HPV is a non-enveloped, icosahedral double-stranded DNA virus (~8kbp). It infects squamous epithelial cells and has 200+ genotypes, with ~40 sexually transmitted.
Compare high-risk and low-risk HPV types.
High-risk (e.g., HPV-16/18): Cause cancers (cervical, anal).
Low-risk (e.g., HPV-6/11): Cause benign warts (genital, laryngeal).
Describe key steps in HPV infection.
Attachment: Binds basement membrane via heparin sulfate proteoglycans (HSPGs).
Entry: Endocytosis → uncoating in endosomes → nuclear entry during mitosis.
Replication: E6/E7 oncoproteins drive cell cycle; virions assemble in nucleus.
Release: Shed with dead keratinocytes.
How do E6 and E7 promote cancer?
E6: Degrades p53 (apoptosis blocker).
E7: Binds pRb, releasing E2F to push cell cycle → uncontrolled proliferation.
How does HPV evade the immune system?
Low early protein expression.
Capsid proteins shed quickly from epithelium.

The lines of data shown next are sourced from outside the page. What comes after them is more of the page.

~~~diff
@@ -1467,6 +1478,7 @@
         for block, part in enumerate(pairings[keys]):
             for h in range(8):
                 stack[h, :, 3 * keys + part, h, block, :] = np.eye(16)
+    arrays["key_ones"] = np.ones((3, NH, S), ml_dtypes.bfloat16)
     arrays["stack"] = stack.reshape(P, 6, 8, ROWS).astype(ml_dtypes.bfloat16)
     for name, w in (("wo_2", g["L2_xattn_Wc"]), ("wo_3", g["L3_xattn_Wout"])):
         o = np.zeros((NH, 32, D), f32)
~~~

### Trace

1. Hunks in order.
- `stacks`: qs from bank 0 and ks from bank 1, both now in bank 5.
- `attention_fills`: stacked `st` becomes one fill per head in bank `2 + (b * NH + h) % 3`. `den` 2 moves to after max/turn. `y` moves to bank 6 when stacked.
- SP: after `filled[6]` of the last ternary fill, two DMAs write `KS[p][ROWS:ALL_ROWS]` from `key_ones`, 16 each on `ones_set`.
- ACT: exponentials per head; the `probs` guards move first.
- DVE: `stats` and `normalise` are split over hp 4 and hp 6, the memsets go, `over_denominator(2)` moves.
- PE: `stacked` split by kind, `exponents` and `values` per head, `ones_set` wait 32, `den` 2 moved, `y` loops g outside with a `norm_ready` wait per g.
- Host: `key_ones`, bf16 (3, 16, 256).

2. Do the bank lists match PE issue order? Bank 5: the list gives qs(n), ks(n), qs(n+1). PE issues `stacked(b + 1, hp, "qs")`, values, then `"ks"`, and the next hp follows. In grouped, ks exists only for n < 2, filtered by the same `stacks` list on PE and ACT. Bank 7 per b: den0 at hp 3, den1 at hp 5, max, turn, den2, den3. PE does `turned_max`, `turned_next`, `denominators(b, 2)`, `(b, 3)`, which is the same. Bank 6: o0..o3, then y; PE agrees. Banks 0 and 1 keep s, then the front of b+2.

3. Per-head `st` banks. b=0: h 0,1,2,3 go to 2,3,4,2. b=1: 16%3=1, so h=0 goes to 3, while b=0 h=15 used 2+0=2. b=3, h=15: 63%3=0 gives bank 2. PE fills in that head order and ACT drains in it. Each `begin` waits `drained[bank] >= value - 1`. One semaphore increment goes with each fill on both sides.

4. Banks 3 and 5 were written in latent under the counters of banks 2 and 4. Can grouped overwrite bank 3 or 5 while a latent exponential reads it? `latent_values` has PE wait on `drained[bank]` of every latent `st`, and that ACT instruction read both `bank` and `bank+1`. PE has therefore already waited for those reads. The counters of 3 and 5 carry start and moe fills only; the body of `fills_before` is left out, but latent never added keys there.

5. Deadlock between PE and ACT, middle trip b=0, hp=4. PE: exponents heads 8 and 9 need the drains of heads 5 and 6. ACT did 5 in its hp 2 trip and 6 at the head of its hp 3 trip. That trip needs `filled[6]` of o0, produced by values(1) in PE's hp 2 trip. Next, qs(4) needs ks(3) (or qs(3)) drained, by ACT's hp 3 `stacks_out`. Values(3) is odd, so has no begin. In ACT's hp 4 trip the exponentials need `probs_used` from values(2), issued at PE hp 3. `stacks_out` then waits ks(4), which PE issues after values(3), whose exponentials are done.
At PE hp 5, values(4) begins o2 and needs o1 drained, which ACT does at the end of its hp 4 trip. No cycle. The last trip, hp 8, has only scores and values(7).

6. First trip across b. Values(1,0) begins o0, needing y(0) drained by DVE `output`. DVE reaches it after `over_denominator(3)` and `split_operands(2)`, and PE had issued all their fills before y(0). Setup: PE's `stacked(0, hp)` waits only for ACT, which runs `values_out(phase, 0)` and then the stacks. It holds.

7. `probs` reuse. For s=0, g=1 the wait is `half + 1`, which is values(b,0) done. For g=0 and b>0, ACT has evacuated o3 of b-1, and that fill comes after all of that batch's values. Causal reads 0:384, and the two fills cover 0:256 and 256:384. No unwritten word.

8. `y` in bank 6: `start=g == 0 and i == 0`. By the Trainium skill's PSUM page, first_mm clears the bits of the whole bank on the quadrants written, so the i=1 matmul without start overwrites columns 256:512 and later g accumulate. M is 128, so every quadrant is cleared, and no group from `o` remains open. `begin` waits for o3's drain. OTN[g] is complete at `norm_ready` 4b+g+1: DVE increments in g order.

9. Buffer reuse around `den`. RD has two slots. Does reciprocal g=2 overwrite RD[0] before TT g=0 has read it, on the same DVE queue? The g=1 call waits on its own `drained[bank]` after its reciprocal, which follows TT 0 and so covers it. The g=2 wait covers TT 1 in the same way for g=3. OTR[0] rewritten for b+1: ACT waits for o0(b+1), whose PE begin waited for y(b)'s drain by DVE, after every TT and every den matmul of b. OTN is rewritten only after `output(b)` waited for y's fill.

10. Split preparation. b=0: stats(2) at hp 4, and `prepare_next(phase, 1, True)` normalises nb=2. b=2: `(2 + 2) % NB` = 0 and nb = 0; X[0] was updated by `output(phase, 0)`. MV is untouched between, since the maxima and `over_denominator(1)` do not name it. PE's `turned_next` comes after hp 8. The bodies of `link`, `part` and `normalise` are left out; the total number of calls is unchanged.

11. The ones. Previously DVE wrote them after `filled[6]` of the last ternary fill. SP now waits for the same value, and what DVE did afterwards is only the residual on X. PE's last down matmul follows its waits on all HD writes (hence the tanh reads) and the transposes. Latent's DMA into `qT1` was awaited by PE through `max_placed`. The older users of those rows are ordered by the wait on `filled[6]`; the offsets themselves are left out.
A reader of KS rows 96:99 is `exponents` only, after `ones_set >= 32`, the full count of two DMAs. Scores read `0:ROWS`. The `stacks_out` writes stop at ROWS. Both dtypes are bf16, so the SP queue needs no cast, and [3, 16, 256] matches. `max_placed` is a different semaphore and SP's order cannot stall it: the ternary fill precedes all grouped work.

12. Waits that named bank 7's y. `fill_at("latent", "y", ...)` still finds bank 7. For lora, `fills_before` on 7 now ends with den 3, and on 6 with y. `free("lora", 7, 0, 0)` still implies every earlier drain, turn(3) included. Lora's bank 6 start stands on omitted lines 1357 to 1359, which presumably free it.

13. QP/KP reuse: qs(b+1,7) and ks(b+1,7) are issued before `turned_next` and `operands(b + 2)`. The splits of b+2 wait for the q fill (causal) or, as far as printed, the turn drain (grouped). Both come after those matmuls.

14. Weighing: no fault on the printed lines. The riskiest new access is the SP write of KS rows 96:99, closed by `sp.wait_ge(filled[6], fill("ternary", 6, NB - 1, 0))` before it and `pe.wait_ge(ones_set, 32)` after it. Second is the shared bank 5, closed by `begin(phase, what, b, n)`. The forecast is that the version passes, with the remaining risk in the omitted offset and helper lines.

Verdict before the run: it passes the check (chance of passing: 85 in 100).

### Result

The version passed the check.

E6/E7 inhibit antigen presentation.
Match HPV types to diseases:
HPV-1/2/4: Plantar warts.
HPV-6/11: Genital/laryngeal warts.
HPV-16/18: Cervical cancer (70% of cases).
How is HPV diagnosed?
Pap smear: Identifies koilocytes (abnormal cells).
PCR/DNA probes: Detect HPV DNA (e.g., HPV-16/18).
Acetic acid test: Turns infected areas white.
Compare HPV vaccines.
Gardasil-9: Protects against 9 types (6/11/16/18/31/33/45/52/58).
Cervarix (discontinued): Targeted HPV-16/18.
Best efficacy: Pre-sexual activity (ages 9–13).
Why does HPV cause cervical cancer?
Viral DNA integrates into host genome → E6/E7 overexpression → p53/pRb inactivation → genomic instability → carcinoma.
How are HPV-related warts/cancers treated?
Warts: Imiquimod (immune booster), cryotherapy, surgery.
Cancer: Surgical removal (e.g., LEEP for cervical lesions).